2 -- GLOBAL VEGETATION DYNAMICS

Vegetation dynamics refer to changes in vegetation over time, with temporal scales ranging from diurnal to seasonal, annual, decadal, and beyond. Changes can be relatively slow or fast, catastrophic or more subtle, depending on the cause. A variety of forces induces vegetation change, including seasonal variation (seasonal vegetation change is known as phenology), interannual meteorological differences, longer-term climate change, human activity (deforestation, burning of fossil fuel, acid rain, pollution), geologic events such as volcanic eruptions, and over geologic time the moving of lithospheric plates.

2.1 Why Study Global Vegetation?

The study of vegetation is of interest to numerous scientific (and other) disciplines, including but not limited to biology, ecology, forestry, agronomy, hydrology, meteorology, and some social sciences. Diverse questions require and utilize vegetation analyses. For example, an agricultural specialist might use satellite images to monitor wheat crops while a sociologist could use the same images to study land use practices. Foresters could look at forest extent to estimate timber amount while ecologists might need to use similar spatial areas in studies of nutrient cycling.

Global vegetation and its dynamics play significant roles in energy and water budgets, atmospheric composition, land surface stabilization and roughness, land surface albedos (brightness or reflectance), animal habitats, and the production of food, materials and pharmaceuticals. Understanding changes in vegetation patterns and compositions through time, both in the short- and long-term, is crucial for assessments and predictions of global ecological conditions and sustainability of life-enhancing resources. The consequences of vegetation variability, whether caused by anthropogenic and/or naturally occurring forces, need to be considered as human population grows and presumably peaks in the 21st century. The last chapter in this series details the interaction between land-cover change and human activity.

2.2 The Role of Remote Sensing in Global Vegetation Studies

Remote sensing technologies employing satellites provide the ability to repeatedly image and monitor vegetation dynamics over large areas, including the entire globe. This makes the task of studying vegetation change on a global basis an attainable one.

In order to use remote sensing effectively in any particular subject discipline, knowledge of relevant remote sensing techniques is required.
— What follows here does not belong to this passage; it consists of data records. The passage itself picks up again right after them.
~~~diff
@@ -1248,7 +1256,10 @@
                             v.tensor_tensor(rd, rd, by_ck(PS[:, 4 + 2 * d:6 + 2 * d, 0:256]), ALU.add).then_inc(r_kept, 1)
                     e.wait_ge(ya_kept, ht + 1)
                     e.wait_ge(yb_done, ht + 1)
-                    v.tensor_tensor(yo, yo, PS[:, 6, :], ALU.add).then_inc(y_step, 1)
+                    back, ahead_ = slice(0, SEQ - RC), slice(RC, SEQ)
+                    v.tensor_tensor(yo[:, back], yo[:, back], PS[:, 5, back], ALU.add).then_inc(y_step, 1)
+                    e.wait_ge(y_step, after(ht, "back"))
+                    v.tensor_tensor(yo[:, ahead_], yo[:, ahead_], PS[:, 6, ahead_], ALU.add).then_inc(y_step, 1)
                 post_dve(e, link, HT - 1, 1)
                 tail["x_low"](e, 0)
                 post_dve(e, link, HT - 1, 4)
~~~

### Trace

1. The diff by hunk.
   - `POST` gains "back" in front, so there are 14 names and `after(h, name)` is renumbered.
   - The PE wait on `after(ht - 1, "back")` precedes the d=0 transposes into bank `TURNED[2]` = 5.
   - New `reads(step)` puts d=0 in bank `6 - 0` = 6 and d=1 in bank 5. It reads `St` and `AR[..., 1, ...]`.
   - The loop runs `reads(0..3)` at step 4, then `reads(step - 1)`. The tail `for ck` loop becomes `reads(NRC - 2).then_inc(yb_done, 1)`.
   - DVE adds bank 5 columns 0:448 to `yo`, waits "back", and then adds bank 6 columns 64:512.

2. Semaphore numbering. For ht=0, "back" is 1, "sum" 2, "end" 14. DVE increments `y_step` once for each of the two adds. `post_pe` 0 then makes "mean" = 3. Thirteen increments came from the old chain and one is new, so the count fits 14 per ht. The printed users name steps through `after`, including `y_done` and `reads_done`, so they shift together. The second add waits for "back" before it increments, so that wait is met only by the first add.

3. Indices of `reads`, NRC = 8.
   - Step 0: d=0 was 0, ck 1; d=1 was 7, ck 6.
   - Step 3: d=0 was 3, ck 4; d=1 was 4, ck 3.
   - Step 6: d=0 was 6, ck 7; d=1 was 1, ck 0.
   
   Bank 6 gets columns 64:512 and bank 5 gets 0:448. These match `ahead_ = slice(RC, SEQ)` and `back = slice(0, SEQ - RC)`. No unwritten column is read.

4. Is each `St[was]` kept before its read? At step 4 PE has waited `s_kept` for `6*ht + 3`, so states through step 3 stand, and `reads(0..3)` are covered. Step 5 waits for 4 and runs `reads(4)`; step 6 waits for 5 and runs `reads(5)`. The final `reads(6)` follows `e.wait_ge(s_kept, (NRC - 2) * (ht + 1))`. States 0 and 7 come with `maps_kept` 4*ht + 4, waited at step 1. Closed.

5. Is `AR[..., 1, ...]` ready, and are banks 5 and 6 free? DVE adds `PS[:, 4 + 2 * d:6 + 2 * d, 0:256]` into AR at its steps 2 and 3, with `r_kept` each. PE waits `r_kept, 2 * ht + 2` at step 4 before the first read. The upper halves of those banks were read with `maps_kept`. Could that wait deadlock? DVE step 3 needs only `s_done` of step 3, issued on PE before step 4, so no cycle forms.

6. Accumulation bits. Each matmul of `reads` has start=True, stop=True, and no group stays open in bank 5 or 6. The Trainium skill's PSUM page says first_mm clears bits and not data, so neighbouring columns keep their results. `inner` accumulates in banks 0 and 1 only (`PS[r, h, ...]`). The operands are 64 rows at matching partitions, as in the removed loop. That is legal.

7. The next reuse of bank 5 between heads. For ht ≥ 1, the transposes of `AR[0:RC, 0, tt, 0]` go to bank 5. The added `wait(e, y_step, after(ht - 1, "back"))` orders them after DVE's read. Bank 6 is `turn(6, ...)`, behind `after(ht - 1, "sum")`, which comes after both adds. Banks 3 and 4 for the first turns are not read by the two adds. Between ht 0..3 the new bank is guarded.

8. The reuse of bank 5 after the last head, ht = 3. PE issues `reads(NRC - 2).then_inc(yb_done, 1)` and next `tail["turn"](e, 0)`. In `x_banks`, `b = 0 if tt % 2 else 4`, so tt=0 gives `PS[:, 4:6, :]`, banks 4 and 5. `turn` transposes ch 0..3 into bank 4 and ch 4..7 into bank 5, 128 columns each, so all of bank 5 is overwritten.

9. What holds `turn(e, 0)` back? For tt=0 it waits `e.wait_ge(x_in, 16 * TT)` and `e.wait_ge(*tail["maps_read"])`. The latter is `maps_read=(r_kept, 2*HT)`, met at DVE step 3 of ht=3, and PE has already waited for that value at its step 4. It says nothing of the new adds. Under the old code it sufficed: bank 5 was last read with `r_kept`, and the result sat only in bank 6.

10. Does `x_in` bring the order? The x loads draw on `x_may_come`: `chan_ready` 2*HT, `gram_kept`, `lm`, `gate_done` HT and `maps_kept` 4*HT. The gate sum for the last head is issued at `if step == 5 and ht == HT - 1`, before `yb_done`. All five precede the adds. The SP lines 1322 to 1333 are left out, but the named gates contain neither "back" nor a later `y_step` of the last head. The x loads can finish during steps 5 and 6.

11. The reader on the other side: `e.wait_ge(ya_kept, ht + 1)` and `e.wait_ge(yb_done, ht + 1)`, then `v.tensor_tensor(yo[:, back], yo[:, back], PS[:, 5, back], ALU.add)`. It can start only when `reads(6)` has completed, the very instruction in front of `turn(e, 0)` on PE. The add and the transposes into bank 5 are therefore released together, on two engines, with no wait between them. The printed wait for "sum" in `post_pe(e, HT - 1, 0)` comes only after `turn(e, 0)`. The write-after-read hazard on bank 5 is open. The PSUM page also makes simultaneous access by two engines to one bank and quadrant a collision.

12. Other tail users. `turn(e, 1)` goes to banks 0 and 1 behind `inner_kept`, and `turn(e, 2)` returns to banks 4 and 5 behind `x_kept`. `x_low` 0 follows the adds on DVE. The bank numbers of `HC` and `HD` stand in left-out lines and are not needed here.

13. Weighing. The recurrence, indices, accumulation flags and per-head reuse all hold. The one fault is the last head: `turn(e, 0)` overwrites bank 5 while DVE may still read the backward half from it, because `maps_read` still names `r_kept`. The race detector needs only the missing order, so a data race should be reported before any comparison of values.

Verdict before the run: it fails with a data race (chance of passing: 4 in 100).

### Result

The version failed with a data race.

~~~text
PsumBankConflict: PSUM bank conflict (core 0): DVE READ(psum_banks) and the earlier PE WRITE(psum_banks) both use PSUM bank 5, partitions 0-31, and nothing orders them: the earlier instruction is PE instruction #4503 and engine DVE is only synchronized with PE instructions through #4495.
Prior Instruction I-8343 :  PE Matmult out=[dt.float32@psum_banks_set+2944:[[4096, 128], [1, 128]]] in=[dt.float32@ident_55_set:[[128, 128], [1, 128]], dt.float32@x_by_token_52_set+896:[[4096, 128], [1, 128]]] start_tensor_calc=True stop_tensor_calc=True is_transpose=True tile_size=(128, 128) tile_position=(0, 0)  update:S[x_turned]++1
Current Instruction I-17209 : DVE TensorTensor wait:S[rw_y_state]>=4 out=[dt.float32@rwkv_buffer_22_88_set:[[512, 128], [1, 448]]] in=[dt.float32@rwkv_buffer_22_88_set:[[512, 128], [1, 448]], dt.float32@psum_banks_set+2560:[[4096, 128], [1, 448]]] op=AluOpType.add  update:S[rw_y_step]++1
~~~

A variety of satellite sensors exist, and researchers need to know which instruments and techniques provide data suitable for addressing specific research questions. Basic concepts fundamental to remote sensing are introduced in Chapter 5 followed by information about various sensor systems.

2.3 Human Interactions With the Environment

Human interactions with the environment are directly and indirectly connected to vegetation dynamics. The connections go both ways, since vegetation dynamics affect humans just as human activity modifies vegetation. These links involve physical as well as social processes. Social and Earth scientists working together in a multidisciplinary approach try to accurately predict cause-and-effect scenarios involving resources on which humans and other life depend for their existence. Chapters 7 and 8 discuss the study of vegetation change and how humans interact with the environment.